In summary, the present invention has indeed met the requirements of the invention patent, and has filed a patent application according to law. However, the above description is only a preferred embodiment of the present invention, and it is not possible to limit the scope of the patent application of the present invention. Equivalent modifications or variations made by persons skilled in the art in light of the spirit of the invention are intended to be included within the scope of the following claims.

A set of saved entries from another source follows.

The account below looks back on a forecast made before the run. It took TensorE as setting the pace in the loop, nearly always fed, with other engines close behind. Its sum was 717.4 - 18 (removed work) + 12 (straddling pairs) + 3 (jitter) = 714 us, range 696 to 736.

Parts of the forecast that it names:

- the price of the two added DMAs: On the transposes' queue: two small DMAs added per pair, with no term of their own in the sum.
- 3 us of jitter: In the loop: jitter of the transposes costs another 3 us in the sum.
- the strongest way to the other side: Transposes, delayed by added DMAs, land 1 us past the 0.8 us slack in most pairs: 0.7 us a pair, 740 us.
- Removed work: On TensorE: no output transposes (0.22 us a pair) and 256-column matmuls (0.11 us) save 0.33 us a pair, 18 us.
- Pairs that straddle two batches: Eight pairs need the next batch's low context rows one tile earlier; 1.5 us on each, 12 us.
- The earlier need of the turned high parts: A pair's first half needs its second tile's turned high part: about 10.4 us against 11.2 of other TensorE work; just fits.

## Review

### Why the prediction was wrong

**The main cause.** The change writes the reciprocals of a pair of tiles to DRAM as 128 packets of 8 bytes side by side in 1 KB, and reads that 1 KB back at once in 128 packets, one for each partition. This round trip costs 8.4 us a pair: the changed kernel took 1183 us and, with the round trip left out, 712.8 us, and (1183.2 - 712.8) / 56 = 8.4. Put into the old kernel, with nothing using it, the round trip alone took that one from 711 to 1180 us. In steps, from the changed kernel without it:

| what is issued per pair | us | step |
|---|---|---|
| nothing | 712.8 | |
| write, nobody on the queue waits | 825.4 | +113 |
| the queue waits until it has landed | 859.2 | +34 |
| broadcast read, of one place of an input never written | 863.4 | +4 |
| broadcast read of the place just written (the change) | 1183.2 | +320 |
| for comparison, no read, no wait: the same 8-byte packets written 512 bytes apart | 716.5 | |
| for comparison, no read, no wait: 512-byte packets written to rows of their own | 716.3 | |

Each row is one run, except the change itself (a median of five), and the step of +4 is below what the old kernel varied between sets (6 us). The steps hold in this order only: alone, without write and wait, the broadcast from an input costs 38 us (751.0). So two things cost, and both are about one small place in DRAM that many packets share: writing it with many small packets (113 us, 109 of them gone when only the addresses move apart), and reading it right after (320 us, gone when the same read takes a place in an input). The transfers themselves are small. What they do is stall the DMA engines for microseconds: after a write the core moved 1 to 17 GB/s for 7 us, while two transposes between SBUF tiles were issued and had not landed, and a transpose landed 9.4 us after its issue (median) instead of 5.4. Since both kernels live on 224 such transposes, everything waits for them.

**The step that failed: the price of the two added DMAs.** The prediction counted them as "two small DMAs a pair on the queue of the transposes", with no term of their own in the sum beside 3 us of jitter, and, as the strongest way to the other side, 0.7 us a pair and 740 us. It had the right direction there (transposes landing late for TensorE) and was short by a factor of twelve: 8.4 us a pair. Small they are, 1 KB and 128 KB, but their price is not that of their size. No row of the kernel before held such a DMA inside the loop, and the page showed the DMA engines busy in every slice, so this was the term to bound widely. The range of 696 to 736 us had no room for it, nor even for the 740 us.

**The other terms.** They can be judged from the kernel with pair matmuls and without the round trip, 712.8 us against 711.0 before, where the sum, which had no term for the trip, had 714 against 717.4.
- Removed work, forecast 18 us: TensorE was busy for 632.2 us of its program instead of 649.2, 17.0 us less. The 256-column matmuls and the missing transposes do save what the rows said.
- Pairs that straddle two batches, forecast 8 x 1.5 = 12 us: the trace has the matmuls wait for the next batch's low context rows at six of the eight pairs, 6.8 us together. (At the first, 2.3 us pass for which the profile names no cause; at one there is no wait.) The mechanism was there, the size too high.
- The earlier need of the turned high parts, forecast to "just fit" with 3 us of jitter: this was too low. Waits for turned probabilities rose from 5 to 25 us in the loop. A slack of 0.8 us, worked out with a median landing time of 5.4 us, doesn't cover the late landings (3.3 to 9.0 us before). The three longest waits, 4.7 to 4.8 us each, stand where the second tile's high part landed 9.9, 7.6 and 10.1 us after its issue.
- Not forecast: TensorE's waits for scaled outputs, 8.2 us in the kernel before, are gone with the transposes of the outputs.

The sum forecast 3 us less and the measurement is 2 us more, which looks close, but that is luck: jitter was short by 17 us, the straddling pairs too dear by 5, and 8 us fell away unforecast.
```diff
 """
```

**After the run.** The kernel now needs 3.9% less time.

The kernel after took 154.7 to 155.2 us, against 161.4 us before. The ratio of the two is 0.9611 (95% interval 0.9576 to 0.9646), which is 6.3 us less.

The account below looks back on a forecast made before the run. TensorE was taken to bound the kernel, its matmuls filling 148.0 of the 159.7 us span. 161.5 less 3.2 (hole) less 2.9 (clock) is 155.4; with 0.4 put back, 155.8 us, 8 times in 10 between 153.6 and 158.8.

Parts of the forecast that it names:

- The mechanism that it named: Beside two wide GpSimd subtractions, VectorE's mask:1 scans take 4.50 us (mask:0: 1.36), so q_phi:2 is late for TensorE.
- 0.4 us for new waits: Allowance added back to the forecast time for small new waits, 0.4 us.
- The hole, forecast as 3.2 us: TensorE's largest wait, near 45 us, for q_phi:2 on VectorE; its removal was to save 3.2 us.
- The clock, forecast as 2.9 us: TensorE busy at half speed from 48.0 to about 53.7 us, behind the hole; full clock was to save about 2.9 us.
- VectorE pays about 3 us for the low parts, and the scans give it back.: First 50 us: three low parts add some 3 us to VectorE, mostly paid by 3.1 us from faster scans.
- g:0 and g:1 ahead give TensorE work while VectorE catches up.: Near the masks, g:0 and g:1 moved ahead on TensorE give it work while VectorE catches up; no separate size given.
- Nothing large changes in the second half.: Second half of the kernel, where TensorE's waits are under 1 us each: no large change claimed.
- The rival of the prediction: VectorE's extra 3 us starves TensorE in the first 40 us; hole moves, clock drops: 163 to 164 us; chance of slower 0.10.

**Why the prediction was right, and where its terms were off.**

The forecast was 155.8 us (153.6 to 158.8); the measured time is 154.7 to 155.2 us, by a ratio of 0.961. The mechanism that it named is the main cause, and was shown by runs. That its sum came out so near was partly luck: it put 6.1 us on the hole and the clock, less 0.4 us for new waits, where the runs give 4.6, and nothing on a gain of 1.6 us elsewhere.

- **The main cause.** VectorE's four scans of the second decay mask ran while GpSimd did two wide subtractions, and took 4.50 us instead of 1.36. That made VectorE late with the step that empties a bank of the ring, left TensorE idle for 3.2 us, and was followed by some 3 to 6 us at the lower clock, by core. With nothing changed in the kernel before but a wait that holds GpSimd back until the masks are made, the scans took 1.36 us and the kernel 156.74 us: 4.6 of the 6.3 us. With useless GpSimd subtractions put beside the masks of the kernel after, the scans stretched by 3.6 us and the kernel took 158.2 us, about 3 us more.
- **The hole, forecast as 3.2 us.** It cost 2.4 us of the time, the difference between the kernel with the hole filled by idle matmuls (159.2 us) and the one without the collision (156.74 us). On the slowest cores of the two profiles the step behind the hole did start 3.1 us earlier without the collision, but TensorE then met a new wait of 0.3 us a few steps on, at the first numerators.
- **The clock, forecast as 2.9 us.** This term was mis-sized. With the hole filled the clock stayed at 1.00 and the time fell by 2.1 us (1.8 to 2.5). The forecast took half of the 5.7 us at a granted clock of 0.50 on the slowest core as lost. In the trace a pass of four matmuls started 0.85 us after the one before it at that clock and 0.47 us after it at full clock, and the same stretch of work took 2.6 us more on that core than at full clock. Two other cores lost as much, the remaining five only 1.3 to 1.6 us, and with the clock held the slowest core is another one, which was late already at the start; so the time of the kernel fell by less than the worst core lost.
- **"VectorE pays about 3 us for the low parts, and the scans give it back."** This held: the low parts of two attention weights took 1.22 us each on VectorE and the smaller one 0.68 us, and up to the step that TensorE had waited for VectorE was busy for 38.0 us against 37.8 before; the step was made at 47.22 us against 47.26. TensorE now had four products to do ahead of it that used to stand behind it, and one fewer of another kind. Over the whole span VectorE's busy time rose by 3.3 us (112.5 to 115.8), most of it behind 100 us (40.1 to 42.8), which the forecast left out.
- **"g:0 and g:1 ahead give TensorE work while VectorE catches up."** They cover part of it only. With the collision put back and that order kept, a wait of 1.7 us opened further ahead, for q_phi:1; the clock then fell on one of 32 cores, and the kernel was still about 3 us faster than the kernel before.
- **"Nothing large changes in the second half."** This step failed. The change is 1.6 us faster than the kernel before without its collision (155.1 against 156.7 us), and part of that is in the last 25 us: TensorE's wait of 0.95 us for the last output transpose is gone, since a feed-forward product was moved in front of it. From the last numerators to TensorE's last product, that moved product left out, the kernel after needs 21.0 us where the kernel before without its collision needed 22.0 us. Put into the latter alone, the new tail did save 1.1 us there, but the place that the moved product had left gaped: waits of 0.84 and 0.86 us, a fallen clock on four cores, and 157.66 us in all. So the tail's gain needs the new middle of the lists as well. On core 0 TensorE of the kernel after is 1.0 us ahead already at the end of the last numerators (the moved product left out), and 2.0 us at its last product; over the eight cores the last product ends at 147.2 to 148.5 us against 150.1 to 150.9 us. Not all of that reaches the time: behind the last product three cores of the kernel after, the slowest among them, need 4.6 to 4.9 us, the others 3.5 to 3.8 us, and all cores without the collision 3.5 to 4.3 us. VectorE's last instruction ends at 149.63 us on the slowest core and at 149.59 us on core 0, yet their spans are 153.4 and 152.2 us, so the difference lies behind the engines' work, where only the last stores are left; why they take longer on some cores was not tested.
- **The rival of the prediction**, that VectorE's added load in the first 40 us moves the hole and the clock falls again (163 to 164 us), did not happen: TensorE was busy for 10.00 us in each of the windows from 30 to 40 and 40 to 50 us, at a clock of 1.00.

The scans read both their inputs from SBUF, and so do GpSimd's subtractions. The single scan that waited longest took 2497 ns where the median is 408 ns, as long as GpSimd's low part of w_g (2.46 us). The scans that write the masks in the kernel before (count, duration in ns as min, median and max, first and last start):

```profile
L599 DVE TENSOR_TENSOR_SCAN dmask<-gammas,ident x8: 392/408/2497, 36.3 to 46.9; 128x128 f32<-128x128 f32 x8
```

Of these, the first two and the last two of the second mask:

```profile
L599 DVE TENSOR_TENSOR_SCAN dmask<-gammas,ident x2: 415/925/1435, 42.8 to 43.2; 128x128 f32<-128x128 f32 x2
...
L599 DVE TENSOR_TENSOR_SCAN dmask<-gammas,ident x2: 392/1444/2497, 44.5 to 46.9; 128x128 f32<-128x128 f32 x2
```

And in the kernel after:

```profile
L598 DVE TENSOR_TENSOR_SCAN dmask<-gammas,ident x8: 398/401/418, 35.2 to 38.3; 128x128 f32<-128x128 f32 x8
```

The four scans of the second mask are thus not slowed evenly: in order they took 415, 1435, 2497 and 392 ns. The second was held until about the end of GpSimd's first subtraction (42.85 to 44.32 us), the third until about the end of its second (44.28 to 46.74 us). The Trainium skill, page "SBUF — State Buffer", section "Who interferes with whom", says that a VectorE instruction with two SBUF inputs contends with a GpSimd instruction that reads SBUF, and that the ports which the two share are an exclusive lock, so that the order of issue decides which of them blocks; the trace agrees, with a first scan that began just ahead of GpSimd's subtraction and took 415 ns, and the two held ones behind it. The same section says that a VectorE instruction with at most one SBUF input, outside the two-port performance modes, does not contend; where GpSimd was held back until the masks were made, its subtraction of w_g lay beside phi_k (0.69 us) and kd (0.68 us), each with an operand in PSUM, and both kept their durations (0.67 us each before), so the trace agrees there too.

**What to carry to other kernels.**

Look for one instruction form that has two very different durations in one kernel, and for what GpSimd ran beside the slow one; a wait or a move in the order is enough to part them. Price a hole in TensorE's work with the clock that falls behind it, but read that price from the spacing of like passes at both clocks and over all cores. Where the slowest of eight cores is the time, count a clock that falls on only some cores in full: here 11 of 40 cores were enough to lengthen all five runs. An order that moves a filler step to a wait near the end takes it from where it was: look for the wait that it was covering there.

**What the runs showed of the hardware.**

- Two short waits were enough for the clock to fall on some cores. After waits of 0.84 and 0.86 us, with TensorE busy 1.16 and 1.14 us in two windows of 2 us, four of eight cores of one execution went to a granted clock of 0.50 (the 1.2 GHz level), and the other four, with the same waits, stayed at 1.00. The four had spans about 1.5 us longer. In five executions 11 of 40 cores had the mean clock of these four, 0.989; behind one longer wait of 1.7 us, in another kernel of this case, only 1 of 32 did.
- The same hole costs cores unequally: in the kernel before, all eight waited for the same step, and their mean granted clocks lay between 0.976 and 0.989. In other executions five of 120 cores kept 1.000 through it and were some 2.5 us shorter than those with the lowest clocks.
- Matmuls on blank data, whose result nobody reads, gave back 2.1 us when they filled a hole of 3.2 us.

10. . . Optical communication module assembly device

11. . . Incoming tray

12. . . First image sensor

13. . . Nozzle

130. . . Suction surface

14. . . Light-emitting element

15. . . Drive unit

16. . . Destination disk

17. . . Second image sensor

20. . . Lens unit

twenty one. . . First lens

twenty two. . . Second lens

twenty three. . . Reflective surface

30. . . Substrate

40. . . Photodetector

Claims (9)

An optical communication module assembling device for assembling a lens unit to a substrate, wherein the substrate is provided with a photodetector, the optical communication module assembling device comprising a nozzle, a driving unit and a light emitting component, the nozzle For sucking the lens unit and attaching the lens unit to the substrate, the driving unit is for driving the nozzle, the light emitting element is disposed on the nozzle, and the light emitting element is emitted The light is received by the photodetector through the lens unit. The optical communication module assembly device of claim 1, wherein the suction nozzle comprises a suction surface for vacuuming the lens unit. The optical communication module assembly device according to claim 1, wherein the light emitting element is a light emitting diode or a laser diode. The optical communication module assembly device of claim 2, wherein the suction surface is provided with a flexible material. The optical communication module assembly device of claim 2, wherein the light emitting element is disposed on the suction surface. The optical communication module assembly device of claim 1, wherein the optical communication module assembly device further comprises a feeding tray and a first image sensor, wherein the feeding tray is configured to carry the lens unit. The first image sensor is configured to capture an image of the lens unit to assist the nozzle to accurately draw the lens unit from the tray. The optical communication module assembly device of claim 6, wherein the optical communication module assembly device further includes a destination disk and a second image sensor, wherein the destination disk is configured to carry a plurality of substrates, Two image sensors are used to capture an image of the substrate to assist the nozzle in accurately attaching the lens unit to the substrate. The optical communication module assembly device of claim 1, wherein the substrate is a circuit board. The optical communication module assembly device of claim 8, wherein the substrate is a hard circuit board or a flexible circuit board.